* _Exercise_
Each line in the records below that has the word "fell" should be copied.

=-=-=-=-=

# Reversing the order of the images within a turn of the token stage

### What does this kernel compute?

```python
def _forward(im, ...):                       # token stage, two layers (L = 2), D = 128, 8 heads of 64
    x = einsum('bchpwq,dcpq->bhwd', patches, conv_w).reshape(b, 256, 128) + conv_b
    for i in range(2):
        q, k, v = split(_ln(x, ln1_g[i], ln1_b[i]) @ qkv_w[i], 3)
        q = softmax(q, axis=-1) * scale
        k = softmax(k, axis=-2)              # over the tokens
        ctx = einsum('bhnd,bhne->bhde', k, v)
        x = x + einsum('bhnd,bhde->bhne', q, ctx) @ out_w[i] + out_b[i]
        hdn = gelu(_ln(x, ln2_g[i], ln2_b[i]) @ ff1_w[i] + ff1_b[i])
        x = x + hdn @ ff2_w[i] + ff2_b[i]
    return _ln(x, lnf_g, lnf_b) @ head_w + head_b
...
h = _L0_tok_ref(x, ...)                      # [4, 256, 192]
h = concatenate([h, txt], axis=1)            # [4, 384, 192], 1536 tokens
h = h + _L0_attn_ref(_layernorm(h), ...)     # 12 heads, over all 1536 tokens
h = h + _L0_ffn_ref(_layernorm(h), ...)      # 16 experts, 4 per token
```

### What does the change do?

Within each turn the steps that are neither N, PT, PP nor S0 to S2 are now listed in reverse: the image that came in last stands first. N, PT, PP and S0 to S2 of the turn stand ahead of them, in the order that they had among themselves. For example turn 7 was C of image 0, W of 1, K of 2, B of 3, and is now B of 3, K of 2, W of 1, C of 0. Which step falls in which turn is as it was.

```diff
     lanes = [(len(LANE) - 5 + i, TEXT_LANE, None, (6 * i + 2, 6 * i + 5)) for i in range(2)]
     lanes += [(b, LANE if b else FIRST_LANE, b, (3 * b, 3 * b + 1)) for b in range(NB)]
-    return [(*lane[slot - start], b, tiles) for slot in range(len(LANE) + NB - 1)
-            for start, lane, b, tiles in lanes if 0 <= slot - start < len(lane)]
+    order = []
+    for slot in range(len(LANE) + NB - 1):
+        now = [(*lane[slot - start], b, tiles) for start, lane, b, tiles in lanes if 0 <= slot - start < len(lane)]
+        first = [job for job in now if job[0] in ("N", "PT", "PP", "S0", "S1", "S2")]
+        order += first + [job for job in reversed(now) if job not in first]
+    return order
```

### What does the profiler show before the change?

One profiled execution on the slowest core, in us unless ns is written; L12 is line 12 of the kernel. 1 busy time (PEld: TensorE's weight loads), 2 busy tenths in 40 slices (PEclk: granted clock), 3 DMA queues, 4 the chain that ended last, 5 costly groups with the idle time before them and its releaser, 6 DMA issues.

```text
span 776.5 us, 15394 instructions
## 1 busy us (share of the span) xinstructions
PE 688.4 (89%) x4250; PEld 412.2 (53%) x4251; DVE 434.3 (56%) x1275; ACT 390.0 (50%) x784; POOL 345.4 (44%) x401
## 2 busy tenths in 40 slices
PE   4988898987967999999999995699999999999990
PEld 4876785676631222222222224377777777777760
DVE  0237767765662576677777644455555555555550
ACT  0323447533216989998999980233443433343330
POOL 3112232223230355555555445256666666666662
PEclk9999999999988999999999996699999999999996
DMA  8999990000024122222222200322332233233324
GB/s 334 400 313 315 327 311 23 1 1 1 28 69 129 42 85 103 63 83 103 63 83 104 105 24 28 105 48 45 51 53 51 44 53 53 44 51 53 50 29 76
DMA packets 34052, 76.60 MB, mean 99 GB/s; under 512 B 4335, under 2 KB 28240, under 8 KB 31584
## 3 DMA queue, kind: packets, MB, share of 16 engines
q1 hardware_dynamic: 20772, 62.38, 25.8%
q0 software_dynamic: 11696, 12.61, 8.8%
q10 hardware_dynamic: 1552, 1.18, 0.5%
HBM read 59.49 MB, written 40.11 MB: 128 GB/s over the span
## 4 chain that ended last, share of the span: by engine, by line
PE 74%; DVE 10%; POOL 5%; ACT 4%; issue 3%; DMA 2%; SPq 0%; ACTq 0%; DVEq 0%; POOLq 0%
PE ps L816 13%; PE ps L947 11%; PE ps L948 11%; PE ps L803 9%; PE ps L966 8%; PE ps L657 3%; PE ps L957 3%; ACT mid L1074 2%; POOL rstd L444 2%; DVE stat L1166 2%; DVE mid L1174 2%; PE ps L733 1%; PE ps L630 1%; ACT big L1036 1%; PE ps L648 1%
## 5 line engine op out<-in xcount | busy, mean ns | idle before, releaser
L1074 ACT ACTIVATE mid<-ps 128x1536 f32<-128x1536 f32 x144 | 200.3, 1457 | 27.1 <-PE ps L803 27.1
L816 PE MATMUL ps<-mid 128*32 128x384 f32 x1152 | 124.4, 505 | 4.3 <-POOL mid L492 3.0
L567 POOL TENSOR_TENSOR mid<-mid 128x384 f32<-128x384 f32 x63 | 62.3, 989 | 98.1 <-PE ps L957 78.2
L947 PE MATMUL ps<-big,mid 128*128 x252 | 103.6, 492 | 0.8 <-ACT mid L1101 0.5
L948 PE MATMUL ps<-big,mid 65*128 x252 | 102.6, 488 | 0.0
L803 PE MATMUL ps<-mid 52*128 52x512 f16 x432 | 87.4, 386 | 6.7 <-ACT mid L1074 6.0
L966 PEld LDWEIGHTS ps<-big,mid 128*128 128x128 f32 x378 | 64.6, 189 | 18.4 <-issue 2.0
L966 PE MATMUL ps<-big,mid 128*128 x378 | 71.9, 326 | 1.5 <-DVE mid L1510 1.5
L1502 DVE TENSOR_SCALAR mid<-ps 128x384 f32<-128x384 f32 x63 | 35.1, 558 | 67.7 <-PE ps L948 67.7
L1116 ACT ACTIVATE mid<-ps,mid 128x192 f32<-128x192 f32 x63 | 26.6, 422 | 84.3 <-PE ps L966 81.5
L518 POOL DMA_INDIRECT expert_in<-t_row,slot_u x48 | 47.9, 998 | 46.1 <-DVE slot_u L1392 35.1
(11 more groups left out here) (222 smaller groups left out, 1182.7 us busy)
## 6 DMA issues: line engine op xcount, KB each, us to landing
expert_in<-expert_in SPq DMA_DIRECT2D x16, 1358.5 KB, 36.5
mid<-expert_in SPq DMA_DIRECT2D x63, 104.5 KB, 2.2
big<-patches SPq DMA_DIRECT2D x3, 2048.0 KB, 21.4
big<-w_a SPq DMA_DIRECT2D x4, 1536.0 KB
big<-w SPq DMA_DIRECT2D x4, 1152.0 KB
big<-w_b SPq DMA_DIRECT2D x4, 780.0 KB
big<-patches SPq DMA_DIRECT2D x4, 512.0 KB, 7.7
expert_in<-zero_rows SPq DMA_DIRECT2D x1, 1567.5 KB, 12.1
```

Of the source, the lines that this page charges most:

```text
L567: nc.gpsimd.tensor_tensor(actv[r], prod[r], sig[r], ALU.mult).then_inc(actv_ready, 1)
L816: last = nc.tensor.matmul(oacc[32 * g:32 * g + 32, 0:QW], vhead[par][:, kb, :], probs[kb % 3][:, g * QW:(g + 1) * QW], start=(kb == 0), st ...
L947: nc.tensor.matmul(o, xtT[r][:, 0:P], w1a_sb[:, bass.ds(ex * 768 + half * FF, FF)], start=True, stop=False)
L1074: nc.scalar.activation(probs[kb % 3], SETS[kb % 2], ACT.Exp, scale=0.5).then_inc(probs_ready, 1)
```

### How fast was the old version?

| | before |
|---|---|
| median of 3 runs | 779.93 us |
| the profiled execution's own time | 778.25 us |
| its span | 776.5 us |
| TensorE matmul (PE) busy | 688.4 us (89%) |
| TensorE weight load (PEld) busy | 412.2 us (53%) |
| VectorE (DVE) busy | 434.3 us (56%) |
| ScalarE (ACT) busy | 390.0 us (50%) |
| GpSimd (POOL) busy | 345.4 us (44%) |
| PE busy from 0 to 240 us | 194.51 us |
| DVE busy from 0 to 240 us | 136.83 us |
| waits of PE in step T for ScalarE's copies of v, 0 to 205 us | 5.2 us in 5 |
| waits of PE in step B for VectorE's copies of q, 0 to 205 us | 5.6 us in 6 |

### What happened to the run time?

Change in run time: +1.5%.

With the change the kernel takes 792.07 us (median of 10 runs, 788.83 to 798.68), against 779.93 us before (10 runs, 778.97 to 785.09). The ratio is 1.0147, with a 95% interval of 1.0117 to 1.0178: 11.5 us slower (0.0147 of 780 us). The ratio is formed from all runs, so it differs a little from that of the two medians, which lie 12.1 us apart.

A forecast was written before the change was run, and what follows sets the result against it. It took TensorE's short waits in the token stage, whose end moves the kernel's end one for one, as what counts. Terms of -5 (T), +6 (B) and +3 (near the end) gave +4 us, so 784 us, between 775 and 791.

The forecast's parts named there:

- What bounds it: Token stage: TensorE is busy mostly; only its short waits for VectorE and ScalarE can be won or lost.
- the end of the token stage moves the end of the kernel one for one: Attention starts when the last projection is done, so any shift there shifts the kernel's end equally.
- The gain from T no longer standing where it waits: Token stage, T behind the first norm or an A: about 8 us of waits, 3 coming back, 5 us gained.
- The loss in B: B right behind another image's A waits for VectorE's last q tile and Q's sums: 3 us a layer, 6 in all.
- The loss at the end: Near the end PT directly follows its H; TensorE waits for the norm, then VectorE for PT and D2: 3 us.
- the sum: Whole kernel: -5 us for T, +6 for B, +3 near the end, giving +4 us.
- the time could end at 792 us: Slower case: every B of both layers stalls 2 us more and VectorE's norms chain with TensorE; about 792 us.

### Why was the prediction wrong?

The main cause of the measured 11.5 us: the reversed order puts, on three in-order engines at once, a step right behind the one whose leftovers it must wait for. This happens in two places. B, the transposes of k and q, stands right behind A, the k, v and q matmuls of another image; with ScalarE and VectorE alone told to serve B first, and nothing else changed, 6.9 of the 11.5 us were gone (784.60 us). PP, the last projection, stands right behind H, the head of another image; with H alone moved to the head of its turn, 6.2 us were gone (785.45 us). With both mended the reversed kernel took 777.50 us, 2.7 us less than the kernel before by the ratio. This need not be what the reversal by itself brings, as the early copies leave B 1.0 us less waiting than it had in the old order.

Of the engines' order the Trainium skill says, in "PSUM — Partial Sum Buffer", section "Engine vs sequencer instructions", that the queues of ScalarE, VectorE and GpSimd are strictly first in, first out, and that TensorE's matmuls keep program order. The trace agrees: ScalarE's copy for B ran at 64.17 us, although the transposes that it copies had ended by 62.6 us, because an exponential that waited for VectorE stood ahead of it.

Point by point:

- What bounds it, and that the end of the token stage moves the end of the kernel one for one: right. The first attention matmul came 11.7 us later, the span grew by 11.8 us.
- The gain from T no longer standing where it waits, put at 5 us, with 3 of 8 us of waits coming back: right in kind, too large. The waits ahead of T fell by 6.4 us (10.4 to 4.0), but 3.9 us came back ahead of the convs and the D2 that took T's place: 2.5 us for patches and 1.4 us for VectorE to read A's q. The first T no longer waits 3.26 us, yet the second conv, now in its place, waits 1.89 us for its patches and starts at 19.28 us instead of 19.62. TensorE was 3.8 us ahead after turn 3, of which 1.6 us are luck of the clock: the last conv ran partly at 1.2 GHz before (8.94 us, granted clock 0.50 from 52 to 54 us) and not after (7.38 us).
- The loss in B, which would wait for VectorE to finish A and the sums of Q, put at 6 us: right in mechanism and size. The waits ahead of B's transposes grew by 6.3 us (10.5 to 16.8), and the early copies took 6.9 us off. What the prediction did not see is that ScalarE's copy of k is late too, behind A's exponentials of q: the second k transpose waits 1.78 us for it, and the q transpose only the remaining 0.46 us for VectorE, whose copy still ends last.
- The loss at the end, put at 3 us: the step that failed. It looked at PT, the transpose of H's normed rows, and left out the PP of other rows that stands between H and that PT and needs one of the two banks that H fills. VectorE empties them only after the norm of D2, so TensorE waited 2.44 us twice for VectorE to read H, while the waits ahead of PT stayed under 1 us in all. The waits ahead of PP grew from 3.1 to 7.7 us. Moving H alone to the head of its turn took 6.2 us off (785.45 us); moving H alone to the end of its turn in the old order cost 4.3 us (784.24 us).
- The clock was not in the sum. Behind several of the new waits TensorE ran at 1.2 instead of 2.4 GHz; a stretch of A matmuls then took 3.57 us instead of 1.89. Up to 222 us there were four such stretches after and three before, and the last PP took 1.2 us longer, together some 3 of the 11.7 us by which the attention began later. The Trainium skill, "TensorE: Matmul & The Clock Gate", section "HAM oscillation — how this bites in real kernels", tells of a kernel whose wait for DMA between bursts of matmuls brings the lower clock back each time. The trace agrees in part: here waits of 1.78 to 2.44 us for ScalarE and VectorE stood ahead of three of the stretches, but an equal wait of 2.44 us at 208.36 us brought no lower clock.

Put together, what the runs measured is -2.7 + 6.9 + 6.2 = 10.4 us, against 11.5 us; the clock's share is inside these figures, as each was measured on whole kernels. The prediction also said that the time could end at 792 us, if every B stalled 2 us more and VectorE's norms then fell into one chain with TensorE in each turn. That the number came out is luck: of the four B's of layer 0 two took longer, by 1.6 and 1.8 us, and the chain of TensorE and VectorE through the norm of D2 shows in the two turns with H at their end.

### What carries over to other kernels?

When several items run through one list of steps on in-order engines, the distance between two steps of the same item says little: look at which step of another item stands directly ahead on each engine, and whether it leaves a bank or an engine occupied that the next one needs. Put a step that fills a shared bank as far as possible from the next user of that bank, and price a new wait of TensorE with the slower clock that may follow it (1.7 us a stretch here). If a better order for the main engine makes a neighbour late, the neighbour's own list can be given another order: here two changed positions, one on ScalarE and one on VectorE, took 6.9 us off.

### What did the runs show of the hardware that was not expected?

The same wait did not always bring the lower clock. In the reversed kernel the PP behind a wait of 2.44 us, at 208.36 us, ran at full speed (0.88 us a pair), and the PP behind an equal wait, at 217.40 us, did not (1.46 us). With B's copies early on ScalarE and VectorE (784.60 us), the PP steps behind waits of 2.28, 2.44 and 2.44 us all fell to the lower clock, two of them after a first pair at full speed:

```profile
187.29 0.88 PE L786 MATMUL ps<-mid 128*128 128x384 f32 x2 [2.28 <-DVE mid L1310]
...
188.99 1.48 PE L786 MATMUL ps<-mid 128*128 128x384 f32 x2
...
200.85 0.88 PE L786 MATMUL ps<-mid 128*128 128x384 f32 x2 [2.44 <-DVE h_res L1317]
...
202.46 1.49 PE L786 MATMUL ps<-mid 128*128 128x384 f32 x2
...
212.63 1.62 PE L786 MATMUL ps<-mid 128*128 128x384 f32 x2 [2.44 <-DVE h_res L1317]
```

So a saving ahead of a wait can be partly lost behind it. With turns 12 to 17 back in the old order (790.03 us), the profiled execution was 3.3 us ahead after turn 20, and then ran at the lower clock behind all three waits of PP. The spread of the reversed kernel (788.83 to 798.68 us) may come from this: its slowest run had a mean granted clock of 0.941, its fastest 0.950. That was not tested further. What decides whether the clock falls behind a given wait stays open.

=-=-=-=-=

* _Answer box_
- The gain from T no longer standing where it waits, put at 5 us, with 3 of 8 us of waits coming back: right in kind, too large. The waits ahead of T fell by 6.4 us (10.4 to 4.0), but 3.9 us came back ahead of the convs and the D2 that took T's place: 2.5 us for patches and 1.4 us for VectorE to read A's q. The first T no longer waits 3.26 us, yet the second conv, now in its place, waits 1.89 us for its patches and starts at 19.28 us instead of 19.62. TensorE was 3.8 us ahead after turn 3, of which 1.6 us are luck of the clock: the last conv ran partly at 1.2 GHz before (8.94 us, granted clock 0.50 from 52 to 54 us) and not after (7.38 us).
Put together, what the runs measured is -2.7 + 6.9 + 6.2 = 10.4 us, against 11.5 us; the clock's share is inside these figures, as each was measured on whole kernels. The prediction also said that the time could end at 792 us, if every B stalled 2 us more and VectorE's norms then fell into one chain with TensorE in each turn. That the number came out is luck: of the four B's of layer 0 two took longer, by 1.6 and 1.8 us, and the chain of TensorE and VectorE through the norm of D2 shows in the two turns with H at their end.
The same wait did not always bring the lower clock. In the reversed kernel the PP behind a wait of 2.44 us, at 208.36 us, ran at full speed (0.88 us a pair), and the PP behind an equal wait, at 217.40 us, did not (1.46 us). With B's copies early on ScalarE and VectorE (784.60 us), the PP steps behind waits of 2.28, 2.44 and 2.44 us all fell to the lower clock, two of them after a first pair at full speed:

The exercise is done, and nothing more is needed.